Look below for the line that contains "L0_ffn_W1: float32 [6, 128, 682]", then copy it and each following line exactly, through and including the line that contains "L1_ffn_bg1: float32 [32]".

[Start of section]

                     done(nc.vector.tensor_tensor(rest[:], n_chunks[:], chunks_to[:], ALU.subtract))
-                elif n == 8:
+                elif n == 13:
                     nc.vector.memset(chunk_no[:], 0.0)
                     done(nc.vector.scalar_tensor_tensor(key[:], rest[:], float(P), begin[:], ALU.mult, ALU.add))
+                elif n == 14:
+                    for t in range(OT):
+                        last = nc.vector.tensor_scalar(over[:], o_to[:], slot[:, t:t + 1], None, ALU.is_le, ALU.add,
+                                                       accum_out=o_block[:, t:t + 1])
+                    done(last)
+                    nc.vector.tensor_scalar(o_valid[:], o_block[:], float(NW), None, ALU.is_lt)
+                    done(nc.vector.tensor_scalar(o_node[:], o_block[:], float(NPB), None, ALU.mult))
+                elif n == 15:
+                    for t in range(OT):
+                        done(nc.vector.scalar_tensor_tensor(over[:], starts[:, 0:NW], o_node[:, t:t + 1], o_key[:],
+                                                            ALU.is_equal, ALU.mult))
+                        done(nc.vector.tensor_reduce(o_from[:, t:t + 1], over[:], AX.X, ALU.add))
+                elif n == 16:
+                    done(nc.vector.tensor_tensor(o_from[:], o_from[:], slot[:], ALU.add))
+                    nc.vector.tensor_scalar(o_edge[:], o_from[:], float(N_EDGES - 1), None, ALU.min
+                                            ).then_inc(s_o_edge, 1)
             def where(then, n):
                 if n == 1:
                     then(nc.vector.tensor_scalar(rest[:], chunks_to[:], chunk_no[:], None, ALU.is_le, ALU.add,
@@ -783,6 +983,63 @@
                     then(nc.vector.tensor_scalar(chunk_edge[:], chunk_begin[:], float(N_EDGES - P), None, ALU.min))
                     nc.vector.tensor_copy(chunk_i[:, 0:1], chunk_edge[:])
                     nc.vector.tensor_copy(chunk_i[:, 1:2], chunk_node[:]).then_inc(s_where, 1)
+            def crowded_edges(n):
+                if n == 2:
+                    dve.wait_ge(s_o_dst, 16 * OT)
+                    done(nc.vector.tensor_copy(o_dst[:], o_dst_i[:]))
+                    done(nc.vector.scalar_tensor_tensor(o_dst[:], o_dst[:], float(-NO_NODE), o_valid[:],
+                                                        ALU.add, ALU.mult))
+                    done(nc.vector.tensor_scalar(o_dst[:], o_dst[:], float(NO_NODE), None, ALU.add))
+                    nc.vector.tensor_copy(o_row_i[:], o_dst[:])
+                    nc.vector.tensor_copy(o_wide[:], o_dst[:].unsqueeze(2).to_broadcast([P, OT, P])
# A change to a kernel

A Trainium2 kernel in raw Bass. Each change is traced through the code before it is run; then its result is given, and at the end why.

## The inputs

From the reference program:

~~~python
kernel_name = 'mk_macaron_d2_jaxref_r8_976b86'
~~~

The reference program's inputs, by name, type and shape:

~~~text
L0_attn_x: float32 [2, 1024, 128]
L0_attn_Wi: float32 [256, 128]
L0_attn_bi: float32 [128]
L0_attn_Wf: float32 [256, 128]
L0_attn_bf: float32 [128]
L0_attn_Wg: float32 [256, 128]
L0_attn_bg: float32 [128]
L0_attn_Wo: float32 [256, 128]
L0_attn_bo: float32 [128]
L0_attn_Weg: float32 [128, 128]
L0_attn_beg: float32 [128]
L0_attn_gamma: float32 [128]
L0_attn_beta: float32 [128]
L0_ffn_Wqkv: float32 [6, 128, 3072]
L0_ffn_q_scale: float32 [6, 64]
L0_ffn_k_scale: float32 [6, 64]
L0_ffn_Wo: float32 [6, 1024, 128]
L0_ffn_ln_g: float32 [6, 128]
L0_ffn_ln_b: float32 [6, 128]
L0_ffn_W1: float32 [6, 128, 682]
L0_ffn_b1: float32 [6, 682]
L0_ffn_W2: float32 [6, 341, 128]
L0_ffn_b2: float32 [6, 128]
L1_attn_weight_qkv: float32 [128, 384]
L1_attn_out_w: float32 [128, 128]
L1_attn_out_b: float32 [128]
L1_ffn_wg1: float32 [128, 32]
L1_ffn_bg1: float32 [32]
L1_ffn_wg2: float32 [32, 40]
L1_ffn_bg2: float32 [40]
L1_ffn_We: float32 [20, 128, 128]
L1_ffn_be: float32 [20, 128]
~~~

[End of section]

SOLUTION TO THIS TASK
L0_ffn_W1: float32 [6, 128, 682]
L0_ffn_b1: float32 [6, 682]
L0_ffn_W2: float32 [6, 341, 128]
L0_ffn_b2: float32 [6, 128]
L1_attn_weight_qkv: float32 [128, 384]
L1_attn_out_w: float32 [128, 128]
L1_attn_out_b: float32 [128]
L1_ffn_wg1: float32 [128, 32]
L1_ffn_bg1: float32 [32]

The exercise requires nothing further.